What Pokémon Go teaches us about society

4 minutes to read
Article
Jan Blommaert
02/09/2016

 

In this small article, Jan Blommaert (Tilburg University) reflects on the Pokemon Go - hype. This mega-event of the summer of 2016 is an excellent example of the 'realness' of online phenomena.  

 

The summer of 2016 was full of sports. There was the European football championship, almost instantly followed by an epic Tour de France and then spilling over into the Olympic Games. All of these were global competitive events. But the competition that wove itself through all of this, and was equally global, was entirely different. It consisted of millions of people all over the world going out in the streets with their smartphones ready, hunting for Pokémon cartoon creatures. The mega-event of the summer of 2016 was Pokémon Go.

This new-generation, “enhanced” version of the two decades old video- and card game broke down the boundaries of the timespace within which so many contemporary forms of hi-tech popular culture are being practiced and within which they are contained.

Pokémon started as a game in 1995 and became very popular when it was turned into a manga-style children’s TV series around the turn of the century. In my house, you will still find dozens of Pokémon merchandising items from that era, as my then-small children were greatly knowledgeable about nearly every aspect of the strange world of creatures, trainers and battles. Now in their early twenties, they took to the streets this summer to hunt and collect the same creatures. A comatose fantasy world had been brought back to life; Nintendo shares went crazy on the stock market.

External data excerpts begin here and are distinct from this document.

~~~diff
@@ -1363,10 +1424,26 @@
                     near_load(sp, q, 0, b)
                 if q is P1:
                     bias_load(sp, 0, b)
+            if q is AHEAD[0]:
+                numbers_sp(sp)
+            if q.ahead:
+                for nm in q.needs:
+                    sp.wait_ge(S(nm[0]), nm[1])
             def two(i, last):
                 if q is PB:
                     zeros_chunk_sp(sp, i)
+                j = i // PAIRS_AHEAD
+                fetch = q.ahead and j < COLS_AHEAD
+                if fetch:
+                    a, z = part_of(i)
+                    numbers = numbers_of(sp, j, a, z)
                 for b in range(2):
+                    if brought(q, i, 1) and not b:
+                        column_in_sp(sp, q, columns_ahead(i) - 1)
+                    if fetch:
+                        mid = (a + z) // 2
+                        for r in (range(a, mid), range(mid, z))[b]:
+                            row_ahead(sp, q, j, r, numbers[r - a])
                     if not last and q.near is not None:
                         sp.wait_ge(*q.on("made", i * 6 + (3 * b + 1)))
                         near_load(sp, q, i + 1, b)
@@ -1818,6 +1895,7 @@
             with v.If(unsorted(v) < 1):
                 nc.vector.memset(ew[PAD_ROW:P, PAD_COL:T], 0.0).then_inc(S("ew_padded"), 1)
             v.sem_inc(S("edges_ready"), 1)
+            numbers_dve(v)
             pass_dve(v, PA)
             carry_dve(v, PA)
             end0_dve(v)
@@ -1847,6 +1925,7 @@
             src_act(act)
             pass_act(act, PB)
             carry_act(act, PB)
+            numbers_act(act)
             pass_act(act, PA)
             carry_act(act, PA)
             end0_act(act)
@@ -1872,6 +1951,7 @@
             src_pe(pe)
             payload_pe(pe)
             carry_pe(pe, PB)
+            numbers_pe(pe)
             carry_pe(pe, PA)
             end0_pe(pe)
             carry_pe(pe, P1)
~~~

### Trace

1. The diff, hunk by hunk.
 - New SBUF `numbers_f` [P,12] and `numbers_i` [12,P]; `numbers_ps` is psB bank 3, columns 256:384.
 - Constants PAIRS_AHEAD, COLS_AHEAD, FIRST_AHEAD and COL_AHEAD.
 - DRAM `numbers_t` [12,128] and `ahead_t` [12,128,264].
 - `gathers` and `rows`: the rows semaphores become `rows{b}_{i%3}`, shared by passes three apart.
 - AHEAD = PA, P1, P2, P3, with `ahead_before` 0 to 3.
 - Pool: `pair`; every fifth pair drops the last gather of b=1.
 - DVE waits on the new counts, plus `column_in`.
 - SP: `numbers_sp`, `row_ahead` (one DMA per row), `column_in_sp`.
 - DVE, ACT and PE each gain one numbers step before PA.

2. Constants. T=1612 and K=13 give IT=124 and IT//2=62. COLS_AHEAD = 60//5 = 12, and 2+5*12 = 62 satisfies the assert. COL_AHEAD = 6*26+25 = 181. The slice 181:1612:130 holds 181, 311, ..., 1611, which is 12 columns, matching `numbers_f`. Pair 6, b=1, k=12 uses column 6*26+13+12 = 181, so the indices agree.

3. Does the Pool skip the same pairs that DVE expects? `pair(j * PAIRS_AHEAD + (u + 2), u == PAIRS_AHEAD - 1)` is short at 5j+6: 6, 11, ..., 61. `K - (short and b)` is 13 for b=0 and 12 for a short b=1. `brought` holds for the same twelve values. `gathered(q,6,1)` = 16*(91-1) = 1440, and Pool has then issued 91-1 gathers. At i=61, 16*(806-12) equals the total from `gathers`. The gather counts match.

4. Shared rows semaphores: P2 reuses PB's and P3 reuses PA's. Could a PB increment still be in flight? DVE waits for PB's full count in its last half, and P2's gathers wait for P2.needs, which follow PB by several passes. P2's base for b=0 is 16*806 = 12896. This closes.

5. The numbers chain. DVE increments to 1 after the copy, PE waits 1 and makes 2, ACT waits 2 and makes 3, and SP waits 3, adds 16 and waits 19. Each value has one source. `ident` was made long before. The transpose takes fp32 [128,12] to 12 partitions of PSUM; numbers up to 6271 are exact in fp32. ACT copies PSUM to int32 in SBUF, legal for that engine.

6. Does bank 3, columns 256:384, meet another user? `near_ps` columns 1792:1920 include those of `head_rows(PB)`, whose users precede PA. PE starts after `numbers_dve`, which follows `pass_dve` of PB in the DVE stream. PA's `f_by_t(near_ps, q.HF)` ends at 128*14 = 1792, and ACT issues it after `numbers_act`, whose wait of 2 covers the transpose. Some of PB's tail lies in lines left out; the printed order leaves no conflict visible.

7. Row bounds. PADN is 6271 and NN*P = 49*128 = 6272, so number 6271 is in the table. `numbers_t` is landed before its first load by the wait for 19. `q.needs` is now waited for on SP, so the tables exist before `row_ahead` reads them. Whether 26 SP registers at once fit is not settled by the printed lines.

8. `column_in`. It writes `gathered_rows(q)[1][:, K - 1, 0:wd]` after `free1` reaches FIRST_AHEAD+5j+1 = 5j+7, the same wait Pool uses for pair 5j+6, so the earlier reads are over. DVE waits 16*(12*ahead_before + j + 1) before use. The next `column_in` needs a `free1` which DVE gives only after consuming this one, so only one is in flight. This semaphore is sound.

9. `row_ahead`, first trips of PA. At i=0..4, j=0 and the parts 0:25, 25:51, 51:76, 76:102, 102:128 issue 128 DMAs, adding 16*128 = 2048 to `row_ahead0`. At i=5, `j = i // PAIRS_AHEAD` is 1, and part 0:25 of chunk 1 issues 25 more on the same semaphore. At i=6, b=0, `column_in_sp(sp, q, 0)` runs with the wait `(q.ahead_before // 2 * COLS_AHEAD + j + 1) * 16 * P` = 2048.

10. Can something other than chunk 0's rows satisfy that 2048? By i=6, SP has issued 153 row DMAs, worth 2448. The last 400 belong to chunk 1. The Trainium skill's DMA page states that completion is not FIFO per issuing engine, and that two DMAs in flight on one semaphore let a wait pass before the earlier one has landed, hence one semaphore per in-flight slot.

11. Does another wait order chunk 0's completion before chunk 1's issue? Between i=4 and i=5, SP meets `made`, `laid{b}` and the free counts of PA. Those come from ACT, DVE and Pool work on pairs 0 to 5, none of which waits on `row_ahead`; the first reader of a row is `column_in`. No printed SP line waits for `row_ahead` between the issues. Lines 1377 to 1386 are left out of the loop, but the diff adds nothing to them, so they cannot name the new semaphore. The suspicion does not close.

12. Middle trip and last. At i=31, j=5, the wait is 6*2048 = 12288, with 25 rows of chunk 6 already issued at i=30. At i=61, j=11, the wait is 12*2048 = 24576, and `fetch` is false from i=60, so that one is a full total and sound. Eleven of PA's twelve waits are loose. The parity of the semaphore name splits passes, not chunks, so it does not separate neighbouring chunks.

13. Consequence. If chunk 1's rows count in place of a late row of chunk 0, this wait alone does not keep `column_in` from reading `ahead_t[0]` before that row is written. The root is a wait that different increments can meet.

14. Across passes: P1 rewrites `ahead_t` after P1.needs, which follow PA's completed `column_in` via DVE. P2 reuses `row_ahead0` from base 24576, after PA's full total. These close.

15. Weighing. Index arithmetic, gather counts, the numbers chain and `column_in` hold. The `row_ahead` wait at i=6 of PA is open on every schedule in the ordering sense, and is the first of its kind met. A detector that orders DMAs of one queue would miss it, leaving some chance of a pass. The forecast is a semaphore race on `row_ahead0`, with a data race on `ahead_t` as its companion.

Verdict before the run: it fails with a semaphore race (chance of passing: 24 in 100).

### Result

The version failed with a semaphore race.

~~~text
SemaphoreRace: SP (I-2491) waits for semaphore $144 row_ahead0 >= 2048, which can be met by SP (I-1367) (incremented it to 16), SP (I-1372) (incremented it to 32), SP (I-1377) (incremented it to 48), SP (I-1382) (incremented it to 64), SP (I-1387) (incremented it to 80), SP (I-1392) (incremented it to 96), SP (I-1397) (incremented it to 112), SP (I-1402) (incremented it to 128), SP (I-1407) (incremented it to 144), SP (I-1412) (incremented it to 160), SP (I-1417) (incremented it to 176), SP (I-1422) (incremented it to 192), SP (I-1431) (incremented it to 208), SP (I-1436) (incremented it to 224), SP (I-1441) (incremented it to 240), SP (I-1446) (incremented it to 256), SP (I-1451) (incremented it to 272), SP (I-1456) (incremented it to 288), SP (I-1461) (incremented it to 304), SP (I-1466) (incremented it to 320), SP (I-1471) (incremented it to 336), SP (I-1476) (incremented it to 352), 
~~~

The thing was considered weird by many. Flocks of people, staring at their smartphone screens, would walk and congregate, apparently aimlessly, in streets, parks, shopping malls, pubs, museums and private backyards; when overheard, they produced a cryptic jargon that could trigger smiles, jealous faces, and shrieks of amazement from others; at times they would stop, point their device in some direction – where I didn’t see a thing – and subsequently groaned “yessss!”. The news brought reports of traffic accidents caused by Pokémon enthusiasts, and YouTube showed clips (“epic fail” style) of people crashing into obstacles while concentrating on the events on their smartphone screens. Mayors and Police chiefs contacted Nintendo and called for restrictions on the placing of Pokémons in certain zones, and Brussels Airport politely requested the company to disable Pokémons on the airport tarmac and in the security screening area. The hype was seen by many as disruptive, silly, pointless and irritating. Like any hype, one supposes.

Pokémon go was disruptive. This new-generation, “enhanced” version of the two decades old video- and card game broke down the boundaries of the timespace within which so many contemporary forms of hi-tech popular culture are being practiced and within which they are contained. This timespace is that of the “virtual” world – more concretely, a screen. People engage with such forms of culture while sitting behind a screen in long uninterrupted bursts of activity, quietly and often invisible for all others who do not participate in it. Such forms of culture are, thus, spatiotemporally quite effectively niched. Parents would complain that their children spend long hours doing “something” behind that screen, while the nature of the practices their children are involved in is poorly understood, or indeed greatly unknown to them.

 

Pokemon Go Setagaya Park Tokio

What the little smartphone app enabling Pokémon Go did, was to take such practices out of their usual spatiotemporal niches and bring them elsewhere, into the “real”, offline world, the public spaces where participants now mingle with nonparticipants – members of one culture encountering members of another culture, in a terrain now claimed by both. Going offline does not mean that the game is now shared by all; the boundary crossed is just that of the spatiotemporal seclusion typical of such forms of culture. But as I said, participants point their smartphones to something which remains invisible for nonparticipants, and get very excited by the presence of creatures that do not exist in the world of those who did not downloaded the Pokémon Go app.

So here is the sociological and anthropological significance of Pokémon Go: it makes visible – a rare occasion – and offers a glimpse of a cultural world that coexists with other cultural worlds, and which usually remains out of the gaze of the unengaged bystander. This cultural world, I said it, is often called “virtual”. I consider that an epic misnomer, and Pokémon Go demonstrates it:  there is nothing “virtual” about millions of people all over the world performing cultural practices by means of a small hi-tech item, in public spaces not designed for such practices. It is a lesson in the complex cultural arrangements that characterize our world. Those who preferred to remain in denial – those who call it “virtual” – received an in-your-face warning that our society contains numerous communities, some small, some very large, of people engaging in practices not “normally” part of the cultural-canonical repertoire. We know these people, but we didn’t know the cultural registers they practiced. Or we believed they were not really, really real.

Well, ladies and gentlemen, Pikachu and Bulbasaur are really really, real. So if you meet them, have some courtesy.